The unfortunate thing is that spiritual people believe they are being ‘good’ people by being poor. I know I believed that to be true for myself. I considered myself over and above everyone else because I was poor and I didn’t have a lot of luxuries in life.
I looked down upon those people who lived in extreme luxury and considered them to be the banes of our society.
The interesting thing is that those people who were rich probably gave hundreds of thousands of dollars to charity, whereas I could barely give a penny to the homeless.
My Breaking Point (Or My Day Of Disgust)
The breaking point came one day when I was driving around in my cheap Pontiac Sunfire, with an empty gas tank. The gauge was dangerously low. I had money in my bank account to pay for gas. But I was afraid to fill up gas. I used excuses like it’s bad for the environment, but truly, it was my poverty mindset.
I left it too late, and my car stalled.
Let me repeat this…I had money in my bank account to pay for the gas. I passed several gas stations on my drive. But I refused to fill up gas because of my poverty mindset.
I was stuck on the side of the highway, because I refused to fill up my gas tank in time. I wasted hours waiting for someone to come with a canister of gas, so I could drive to the nearest gas station and fill up to full.
Not only that, it was an extremely cold day in Toronto (Canada), and I was stuck outside by the side of the highway in a horrible cheap winter coat (which didn’t protect me from the cold at all – another poverty mindset byproduct). I believe it was -30 degrees Celsius.
I hadn’t eaten all day because I didn’t deserve to eat. I didn’t have any water on me.
That day standing by the side of the road with nice cars zooming past me in their warmth, and luxury, was a turnaround point for me.
I refused to live like this anymore!
That is when I changed the way I lived.
How I Changed My Money Mindset Slowly
- I wrote down what my ideal life looked like. I did a no-holds barred writeup of everything I wanted in my life. I wanted to live downtown Toronto in a brand spanking new condo with really nice furniture. I wanted to make enough money so I could take care of my basic needs and have the ability to buy luxuries on top. I wanted to take long luxurious baths with epsom salts and frothy bubbles. I wanted to buy beautiful new dresses and boots for myself. I wanted to travel to all of the different places that I dreamt of.
- I built a vision board with all of my ideal life scenario on it. I picked up a bunch of magazines from the convenience store, cut out pictures from it of places, things and other items that I wanted, and I stuck it onto a white poster board. (Cutting out pictures from new magazines in itself was a major luxury for me and I was proud of it).
- I started meditating daily with what I called, ‘The Money Meditation’. I researched and read up on abundance.

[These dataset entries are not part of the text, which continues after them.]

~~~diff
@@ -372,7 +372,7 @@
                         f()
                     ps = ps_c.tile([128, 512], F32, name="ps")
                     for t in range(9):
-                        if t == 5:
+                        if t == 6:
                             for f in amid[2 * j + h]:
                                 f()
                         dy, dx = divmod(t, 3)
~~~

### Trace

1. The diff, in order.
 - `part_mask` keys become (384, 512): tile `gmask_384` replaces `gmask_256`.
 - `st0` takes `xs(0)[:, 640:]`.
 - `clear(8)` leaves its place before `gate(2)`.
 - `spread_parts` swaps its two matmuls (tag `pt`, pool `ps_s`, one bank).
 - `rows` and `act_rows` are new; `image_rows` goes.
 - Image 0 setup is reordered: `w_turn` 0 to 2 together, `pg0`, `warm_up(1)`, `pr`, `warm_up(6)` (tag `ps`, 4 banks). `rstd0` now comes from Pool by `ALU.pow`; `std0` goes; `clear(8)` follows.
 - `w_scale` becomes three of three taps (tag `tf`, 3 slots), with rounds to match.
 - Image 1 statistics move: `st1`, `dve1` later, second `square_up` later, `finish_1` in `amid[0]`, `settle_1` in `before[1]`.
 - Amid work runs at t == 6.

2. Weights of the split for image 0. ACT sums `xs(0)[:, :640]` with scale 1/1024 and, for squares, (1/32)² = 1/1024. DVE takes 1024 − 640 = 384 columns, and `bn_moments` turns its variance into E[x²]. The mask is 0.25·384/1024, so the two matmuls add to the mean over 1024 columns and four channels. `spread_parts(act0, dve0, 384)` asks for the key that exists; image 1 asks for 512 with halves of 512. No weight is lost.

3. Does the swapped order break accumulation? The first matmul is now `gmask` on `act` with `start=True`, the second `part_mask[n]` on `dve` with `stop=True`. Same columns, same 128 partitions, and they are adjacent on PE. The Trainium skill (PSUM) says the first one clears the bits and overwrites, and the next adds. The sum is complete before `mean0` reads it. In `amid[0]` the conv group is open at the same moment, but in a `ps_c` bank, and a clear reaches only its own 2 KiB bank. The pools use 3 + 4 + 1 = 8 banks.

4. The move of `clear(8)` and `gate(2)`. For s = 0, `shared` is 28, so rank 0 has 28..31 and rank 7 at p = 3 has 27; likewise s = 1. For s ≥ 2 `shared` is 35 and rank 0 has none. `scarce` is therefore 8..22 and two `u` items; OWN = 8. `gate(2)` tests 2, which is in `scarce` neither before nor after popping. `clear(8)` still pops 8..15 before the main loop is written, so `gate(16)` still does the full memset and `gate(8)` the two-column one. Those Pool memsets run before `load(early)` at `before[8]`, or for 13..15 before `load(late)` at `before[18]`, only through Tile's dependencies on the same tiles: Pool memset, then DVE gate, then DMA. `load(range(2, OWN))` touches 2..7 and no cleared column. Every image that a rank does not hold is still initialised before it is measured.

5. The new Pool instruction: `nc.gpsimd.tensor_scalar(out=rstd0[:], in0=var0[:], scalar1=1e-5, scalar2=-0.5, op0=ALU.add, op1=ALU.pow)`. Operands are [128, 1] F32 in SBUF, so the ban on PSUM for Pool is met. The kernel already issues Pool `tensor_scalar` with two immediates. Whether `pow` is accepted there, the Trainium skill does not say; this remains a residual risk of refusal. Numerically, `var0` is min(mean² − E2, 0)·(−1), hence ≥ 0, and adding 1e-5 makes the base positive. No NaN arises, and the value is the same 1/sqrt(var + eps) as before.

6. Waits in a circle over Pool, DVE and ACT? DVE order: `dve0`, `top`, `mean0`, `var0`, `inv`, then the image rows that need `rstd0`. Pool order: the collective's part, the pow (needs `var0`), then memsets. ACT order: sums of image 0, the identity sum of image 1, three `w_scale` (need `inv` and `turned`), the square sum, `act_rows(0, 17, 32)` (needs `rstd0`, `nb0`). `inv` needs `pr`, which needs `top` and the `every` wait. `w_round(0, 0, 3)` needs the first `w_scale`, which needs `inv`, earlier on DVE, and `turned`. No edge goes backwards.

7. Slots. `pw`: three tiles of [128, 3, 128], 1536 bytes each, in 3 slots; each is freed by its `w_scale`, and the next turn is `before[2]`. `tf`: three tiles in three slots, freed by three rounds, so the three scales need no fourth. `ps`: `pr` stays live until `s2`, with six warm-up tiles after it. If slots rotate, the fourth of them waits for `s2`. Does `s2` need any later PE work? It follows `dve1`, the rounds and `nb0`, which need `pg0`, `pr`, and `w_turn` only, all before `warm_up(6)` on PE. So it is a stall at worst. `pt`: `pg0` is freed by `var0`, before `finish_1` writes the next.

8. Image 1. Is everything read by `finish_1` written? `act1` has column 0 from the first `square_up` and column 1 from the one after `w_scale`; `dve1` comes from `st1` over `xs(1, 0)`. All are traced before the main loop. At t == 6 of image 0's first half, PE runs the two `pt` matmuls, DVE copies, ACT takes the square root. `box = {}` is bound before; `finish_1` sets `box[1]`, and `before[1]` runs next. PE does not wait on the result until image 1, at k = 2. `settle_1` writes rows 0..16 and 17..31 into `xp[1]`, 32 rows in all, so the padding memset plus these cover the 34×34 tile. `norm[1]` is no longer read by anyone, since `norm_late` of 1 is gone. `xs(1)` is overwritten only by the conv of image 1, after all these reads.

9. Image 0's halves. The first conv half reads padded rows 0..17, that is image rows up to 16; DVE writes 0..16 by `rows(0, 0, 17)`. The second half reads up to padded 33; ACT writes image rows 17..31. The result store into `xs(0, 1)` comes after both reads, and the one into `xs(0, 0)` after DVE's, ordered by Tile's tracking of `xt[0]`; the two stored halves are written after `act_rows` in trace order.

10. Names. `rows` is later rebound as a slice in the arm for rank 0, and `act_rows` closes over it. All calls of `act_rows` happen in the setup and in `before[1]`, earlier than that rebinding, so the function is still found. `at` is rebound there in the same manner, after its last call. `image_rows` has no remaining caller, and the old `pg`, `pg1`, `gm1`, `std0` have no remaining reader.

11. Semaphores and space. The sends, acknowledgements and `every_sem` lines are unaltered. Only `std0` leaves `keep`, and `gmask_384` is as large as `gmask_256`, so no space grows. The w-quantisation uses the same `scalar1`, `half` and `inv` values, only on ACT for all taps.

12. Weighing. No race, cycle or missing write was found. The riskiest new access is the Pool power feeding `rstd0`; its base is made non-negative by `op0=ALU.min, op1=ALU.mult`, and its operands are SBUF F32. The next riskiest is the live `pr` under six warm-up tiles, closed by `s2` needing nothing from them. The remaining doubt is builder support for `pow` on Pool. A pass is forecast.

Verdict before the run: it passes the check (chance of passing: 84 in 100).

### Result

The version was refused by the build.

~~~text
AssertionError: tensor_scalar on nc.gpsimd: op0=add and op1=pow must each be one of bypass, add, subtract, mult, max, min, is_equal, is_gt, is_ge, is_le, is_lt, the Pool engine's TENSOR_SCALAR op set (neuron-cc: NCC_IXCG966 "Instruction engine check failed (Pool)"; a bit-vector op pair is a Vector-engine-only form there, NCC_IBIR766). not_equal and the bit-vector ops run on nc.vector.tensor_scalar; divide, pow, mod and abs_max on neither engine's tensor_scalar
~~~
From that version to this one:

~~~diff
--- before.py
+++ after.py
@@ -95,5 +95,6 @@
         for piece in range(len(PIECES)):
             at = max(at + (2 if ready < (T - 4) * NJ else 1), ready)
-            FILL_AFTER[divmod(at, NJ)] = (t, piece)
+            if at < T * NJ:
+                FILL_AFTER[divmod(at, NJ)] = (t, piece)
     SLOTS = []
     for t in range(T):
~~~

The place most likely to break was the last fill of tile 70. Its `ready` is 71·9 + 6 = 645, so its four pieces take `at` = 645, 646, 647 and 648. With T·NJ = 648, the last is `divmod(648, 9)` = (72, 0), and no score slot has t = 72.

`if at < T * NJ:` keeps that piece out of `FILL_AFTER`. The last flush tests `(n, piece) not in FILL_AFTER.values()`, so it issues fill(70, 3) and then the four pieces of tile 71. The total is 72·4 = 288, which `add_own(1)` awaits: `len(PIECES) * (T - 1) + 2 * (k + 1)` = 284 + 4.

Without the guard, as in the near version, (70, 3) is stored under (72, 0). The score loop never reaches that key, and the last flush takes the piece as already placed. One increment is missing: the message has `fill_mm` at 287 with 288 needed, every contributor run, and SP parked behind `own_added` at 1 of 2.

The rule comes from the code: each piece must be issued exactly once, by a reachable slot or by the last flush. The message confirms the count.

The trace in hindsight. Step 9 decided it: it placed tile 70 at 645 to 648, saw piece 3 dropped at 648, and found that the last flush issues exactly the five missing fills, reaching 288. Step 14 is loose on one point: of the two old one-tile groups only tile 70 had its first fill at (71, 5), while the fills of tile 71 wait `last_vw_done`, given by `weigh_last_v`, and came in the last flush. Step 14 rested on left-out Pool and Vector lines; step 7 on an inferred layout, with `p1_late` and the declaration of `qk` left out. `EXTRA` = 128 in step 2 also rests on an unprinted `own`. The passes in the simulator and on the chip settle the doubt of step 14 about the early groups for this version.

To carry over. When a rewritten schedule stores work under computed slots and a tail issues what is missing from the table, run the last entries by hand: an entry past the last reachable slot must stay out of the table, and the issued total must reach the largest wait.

Using my research, I created a money meditation with affirmations, visualization, and gratitude.
With these three steps, I was well on my way.
How My Life Changed Within Weeks
Within a few weeks of doing these 3 steps:
- I moved into a beautiful condo right smack dab in the middle of the wealthiest area in downtown Toronto.
- I manifested a job that paid me far above what I ever made before.
- I purchased beautiful new shoes and clothing from my salary.
- I went on a 3 week trip to Thailand that was filled with delicious food and luxurious villa living.
I am just beginning the abundant changes in my life. I know more is to come.